Please output exactly the lines of the material from the first through the line containing "- The copy on", and nothing more.

The data:
● ● ● ● ●

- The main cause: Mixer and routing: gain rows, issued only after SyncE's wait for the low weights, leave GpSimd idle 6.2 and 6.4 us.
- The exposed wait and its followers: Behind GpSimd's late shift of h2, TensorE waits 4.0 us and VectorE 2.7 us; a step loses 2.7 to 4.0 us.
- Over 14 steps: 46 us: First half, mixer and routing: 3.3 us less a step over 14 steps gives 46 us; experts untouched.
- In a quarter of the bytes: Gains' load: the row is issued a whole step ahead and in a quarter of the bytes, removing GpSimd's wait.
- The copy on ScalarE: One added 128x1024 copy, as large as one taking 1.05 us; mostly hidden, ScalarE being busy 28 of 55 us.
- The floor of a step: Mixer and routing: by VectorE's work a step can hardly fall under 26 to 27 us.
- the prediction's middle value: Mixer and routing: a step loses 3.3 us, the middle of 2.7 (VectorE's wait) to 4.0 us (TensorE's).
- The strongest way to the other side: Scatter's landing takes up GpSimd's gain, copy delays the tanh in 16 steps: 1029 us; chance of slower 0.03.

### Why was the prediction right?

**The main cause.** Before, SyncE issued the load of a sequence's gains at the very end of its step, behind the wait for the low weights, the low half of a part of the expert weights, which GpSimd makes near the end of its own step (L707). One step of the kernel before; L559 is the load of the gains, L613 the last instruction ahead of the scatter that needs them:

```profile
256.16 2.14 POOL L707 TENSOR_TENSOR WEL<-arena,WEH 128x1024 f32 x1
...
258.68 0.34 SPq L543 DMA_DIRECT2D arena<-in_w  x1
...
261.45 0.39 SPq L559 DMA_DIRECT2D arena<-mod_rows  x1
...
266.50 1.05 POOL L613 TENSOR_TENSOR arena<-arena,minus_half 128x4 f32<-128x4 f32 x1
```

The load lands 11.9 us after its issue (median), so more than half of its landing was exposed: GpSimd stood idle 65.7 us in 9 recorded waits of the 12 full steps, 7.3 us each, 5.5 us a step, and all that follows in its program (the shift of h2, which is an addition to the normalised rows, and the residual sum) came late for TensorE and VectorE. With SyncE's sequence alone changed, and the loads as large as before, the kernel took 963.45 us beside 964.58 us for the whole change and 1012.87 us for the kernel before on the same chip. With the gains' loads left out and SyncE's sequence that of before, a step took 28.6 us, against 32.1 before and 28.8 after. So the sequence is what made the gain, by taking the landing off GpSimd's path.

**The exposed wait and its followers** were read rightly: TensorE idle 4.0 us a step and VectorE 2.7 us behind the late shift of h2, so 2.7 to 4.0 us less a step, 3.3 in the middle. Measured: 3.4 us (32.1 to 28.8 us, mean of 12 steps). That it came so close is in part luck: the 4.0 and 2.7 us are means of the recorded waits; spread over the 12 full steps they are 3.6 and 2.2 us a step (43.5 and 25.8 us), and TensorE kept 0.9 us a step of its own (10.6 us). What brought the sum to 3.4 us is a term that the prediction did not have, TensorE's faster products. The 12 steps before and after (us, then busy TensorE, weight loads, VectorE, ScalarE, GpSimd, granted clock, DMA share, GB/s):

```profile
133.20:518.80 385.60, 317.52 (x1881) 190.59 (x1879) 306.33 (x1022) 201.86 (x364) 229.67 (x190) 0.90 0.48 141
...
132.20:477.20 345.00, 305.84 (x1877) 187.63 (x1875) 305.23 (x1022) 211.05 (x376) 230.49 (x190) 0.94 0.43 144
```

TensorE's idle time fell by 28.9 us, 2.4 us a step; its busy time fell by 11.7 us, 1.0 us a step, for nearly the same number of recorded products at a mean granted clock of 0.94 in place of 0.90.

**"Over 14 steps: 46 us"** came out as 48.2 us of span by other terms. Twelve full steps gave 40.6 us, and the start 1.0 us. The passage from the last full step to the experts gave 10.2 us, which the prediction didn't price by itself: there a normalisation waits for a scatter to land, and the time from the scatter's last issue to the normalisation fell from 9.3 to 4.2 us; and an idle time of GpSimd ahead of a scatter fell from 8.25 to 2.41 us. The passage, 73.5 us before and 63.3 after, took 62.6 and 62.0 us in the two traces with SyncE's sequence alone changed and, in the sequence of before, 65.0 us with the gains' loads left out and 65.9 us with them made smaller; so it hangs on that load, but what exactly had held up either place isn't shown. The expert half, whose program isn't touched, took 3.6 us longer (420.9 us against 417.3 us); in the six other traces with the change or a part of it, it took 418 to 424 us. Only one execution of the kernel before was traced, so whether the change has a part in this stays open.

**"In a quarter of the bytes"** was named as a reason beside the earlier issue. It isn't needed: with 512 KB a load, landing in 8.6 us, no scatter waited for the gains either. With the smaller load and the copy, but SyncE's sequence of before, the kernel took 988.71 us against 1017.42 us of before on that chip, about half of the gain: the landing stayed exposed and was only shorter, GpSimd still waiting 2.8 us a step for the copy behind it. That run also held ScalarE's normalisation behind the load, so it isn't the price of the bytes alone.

● ● ● ● ●

Response below:
- The main cause: Mixer and routing: gain rows, issued only after SyncE's wait for the low weights, leave GpSimd idle 6.2 and 6.4 us.
- The exposed wait and its followers: Behind GpSimd's late shift of h2, TensorE waits 4.0 us and VectorE 2.7 us; a step loses 2.7 to 4.0 us.
- Over 14 steps: 46 us: First half, mixer and routing: 3.3 us less a step over 14 steps gives 46 us; experts untouched.
- In a quarter of the bytes: Gains' load: the row is issued a whole step ahead and in a quarter of the bytes, removing GpSimd's wait.
- The copy on ScalarE: One added 128x1024 copy, as large as one taking 1.05 us; mostly hidden, ScalarE being busy 28 of 55 us.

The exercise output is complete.